Disclosure of protected material by a federal employee, at an intelligence agency or not, needs to be made through the formal whistleblower process. If it is not, he said, “You are at that point a leaker. The difference between leaking and whistleblowing – whistleblowing is a lawful disclosure, leaking is an unlawful communication.”
“If you’re going to be a whistleblower you’re going to do it lawfully, or you’re going to get hammered,” Meyer said. And, he warned, “they will find you out.”
Prosecutors complained that Edwards made, “sweeping, generalized claims’ about whistleblowing and broadly asserts that she has been prosecuted for revealing policies and practices that were putting American lives at risk.”
Edwards’ concerns about alleged improprieties at the Treasury Department were investigated by the department’s inspector general’s office which found no wrongdoing, said prosecutors.
“She did not need to use [Leopold] as some kind of secret intermediary. But even if she did, that still does not explain her conduct. Not a single one of the defendant’s claims of alleged wrongdoing by FinCEN involved the detailed personal information contained in a SAR,” they argued.
Authorities cited some of the communications between Edwards and Leopold to support its allegation that Edwards’ motives included disrupting the Mueller investigation, her own personal advancement and harming FinCEN.
Edwards told the Times Dispatch that her motive was accountability. “That was my intent and sole purpose as a whistleblower. To hold those responsible for the corruption.”
Carvlin conceded in Edwards’ sentencing memorandum that her client was not authorized to disclose the material and that what she did was illegal. However, “She got no benefit from providing information to the media.”
Edwards wrote that she resigned her FinCEN job and is seeking federal retirement disability and Social Security disability. She recently had surgery at the VCU Medical Center for the removal of a lesion in her neck and is undergoing neurofeedback treatment three times a week.
She said she suffers from Post Traumatic Stress Disorder, anxiety, insomnia and depression in addition to her physical ailments.

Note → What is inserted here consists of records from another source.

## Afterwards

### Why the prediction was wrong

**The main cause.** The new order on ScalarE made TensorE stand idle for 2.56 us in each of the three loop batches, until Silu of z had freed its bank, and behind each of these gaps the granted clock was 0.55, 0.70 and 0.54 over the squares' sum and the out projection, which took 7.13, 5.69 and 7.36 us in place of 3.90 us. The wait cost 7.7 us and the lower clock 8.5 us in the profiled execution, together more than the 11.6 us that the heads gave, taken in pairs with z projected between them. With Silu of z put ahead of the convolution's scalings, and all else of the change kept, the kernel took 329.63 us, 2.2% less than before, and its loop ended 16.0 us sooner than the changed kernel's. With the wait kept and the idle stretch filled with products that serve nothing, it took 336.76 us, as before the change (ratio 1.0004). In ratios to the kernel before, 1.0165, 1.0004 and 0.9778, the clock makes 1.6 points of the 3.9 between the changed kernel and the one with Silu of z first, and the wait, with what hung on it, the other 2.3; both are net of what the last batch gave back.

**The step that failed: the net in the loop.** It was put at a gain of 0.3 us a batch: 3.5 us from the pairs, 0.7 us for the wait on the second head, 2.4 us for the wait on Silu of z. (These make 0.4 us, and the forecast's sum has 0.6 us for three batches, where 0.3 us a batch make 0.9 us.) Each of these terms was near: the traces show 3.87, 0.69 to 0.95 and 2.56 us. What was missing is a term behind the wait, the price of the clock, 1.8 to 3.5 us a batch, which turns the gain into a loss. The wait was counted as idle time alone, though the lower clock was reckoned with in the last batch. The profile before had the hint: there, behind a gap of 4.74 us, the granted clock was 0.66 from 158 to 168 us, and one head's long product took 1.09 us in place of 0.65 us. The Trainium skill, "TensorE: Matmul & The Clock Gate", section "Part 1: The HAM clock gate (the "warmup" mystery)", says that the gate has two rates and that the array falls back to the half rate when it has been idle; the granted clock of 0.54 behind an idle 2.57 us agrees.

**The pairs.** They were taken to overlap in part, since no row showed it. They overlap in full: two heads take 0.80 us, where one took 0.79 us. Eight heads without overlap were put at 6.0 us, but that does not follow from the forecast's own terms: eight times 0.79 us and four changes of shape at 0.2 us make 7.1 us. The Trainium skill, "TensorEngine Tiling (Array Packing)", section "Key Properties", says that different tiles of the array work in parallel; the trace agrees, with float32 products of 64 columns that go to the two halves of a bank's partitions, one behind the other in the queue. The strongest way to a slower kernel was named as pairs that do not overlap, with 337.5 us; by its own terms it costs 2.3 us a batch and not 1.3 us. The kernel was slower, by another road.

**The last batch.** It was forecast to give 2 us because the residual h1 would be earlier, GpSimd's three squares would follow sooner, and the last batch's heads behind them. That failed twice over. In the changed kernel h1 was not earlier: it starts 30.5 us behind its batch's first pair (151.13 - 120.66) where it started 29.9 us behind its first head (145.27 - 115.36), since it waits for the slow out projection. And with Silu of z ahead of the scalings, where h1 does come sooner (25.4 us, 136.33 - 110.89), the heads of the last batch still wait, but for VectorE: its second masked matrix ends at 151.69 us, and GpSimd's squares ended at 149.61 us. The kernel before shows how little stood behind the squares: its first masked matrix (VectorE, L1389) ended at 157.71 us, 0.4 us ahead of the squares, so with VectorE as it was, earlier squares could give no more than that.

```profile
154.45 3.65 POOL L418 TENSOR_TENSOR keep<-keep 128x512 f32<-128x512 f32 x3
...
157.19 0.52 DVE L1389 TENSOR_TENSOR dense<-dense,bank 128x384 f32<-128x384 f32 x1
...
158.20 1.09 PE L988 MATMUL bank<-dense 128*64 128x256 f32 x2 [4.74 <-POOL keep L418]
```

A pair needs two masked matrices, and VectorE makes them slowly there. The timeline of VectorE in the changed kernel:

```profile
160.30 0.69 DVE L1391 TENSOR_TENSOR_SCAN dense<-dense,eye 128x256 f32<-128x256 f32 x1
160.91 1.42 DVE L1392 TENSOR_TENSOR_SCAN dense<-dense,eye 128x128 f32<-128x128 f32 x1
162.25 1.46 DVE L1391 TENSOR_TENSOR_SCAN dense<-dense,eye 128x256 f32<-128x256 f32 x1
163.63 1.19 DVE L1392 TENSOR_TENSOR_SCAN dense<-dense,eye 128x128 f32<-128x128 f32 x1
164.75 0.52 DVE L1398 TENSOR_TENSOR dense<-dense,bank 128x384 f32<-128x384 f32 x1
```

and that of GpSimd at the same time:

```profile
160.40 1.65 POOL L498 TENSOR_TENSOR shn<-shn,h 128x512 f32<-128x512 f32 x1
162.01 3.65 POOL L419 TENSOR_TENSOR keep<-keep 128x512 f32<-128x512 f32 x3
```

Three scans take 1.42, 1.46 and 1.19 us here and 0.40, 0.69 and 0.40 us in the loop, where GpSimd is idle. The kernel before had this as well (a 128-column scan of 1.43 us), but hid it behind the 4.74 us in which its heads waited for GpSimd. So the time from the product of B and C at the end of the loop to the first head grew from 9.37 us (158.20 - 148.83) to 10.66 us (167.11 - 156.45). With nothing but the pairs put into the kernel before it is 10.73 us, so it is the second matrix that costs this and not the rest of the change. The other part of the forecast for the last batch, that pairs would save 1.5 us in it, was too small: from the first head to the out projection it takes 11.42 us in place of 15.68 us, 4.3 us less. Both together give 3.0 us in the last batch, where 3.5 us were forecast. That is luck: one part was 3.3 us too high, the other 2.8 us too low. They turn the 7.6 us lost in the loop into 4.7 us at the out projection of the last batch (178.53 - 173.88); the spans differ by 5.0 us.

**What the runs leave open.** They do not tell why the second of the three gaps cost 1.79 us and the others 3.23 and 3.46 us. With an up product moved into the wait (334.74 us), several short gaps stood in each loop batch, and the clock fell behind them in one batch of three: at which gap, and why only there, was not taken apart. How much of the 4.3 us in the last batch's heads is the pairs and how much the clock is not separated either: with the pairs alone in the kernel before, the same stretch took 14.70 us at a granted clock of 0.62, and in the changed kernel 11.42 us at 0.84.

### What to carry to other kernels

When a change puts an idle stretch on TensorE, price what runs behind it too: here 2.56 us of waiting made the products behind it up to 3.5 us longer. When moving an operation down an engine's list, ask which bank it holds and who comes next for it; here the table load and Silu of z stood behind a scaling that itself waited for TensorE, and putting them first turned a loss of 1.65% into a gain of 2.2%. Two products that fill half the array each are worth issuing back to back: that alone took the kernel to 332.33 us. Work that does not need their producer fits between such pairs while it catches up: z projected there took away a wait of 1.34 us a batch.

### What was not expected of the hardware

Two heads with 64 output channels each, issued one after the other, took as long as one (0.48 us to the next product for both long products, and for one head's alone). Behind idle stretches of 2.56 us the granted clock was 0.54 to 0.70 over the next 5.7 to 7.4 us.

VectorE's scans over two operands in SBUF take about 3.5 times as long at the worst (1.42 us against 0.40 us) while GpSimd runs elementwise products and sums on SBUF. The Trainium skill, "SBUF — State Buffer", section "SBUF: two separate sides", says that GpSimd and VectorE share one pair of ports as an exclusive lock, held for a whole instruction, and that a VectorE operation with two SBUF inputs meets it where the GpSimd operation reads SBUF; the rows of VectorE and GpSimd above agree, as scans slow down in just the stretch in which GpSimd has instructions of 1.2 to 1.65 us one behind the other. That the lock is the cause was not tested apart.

Since her arrest in 2018, she volunteered to help all seven federally recognized Native American tribes in the state establish the Virginia Tribal Education Consortium to educate youth on the culture and heritage of Native Americans.
In a June 11 guest opinion piece in the New York Times, Mark Schoofs, the editor in chief of BuzzFeed News, wrote that Edwards should be pardoned.

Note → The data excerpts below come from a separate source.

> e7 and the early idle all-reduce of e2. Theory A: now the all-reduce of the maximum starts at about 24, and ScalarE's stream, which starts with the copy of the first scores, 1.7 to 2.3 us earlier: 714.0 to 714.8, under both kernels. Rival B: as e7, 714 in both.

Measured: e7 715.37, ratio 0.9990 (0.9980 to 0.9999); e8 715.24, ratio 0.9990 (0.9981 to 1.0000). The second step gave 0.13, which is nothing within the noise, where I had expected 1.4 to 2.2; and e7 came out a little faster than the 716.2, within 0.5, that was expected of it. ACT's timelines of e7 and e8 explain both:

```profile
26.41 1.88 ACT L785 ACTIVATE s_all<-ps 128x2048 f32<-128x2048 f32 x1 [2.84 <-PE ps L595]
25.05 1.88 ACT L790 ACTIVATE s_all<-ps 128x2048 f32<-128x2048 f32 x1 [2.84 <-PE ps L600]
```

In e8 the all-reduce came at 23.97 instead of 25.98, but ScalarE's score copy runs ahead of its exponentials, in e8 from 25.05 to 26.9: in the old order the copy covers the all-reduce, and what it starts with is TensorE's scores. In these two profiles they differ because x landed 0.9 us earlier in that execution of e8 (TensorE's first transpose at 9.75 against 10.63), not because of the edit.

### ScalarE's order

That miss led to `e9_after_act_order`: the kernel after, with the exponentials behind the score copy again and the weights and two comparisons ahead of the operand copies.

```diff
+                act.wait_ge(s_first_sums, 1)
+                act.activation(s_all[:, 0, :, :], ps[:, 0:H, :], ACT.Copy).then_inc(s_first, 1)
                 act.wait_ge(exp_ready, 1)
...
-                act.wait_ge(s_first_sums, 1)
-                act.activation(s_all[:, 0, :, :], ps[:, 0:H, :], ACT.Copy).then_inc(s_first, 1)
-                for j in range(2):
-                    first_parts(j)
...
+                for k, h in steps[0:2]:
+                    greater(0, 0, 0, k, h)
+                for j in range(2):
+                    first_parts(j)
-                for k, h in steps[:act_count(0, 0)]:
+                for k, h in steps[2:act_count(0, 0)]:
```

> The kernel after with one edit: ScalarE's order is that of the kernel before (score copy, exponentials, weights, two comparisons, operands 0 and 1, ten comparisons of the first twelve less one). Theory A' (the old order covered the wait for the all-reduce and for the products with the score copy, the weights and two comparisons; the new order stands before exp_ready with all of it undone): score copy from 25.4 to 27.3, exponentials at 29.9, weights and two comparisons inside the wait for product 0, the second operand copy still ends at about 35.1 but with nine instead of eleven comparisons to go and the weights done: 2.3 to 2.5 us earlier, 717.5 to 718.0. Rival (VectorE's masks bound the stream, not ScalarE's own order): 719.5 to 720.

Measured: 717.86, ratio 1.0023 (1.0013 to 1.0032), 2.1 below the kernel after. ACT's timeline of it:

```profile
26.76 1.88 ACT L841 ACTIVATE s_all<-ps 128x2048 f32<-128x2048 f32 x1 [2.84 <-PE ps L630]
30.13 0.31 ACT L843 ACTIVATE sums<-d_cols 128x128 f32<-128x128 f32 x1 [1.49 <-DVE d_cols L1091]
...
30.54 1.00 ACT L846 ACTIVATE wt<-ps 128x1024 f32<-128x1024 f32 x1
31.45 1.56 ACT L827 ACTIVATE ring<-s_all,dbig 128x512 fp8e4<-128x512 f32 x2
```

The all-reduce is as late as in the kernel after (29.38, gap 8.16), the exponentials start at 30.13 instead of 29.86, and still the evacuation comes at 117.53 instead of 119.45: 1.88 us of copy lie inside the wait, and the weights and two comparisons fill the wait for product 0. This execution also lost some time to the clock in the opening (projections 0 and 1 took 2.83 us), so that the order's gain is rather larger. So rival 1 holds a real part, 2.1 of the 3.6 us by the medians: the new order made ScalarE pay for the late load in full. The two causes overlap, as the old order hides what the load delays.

Schoof noted that on the same day Edwards was sentenced “President Biden vowed to make global financial systems more transparent so that individuals and organizations engaged in corruption would find it harder to ‘shield their activities.'”
The prosecutions of persons like Edwards, he argued, “Reveal a fundamental contradiction in how the United States — home of the First Amendment and laws to protect whistle-blowers — treats the sources that make a robust press possible. The government has generally avoided prosecuting journalists. But it seems to feel no compunction about going after the people who give journalists their information.”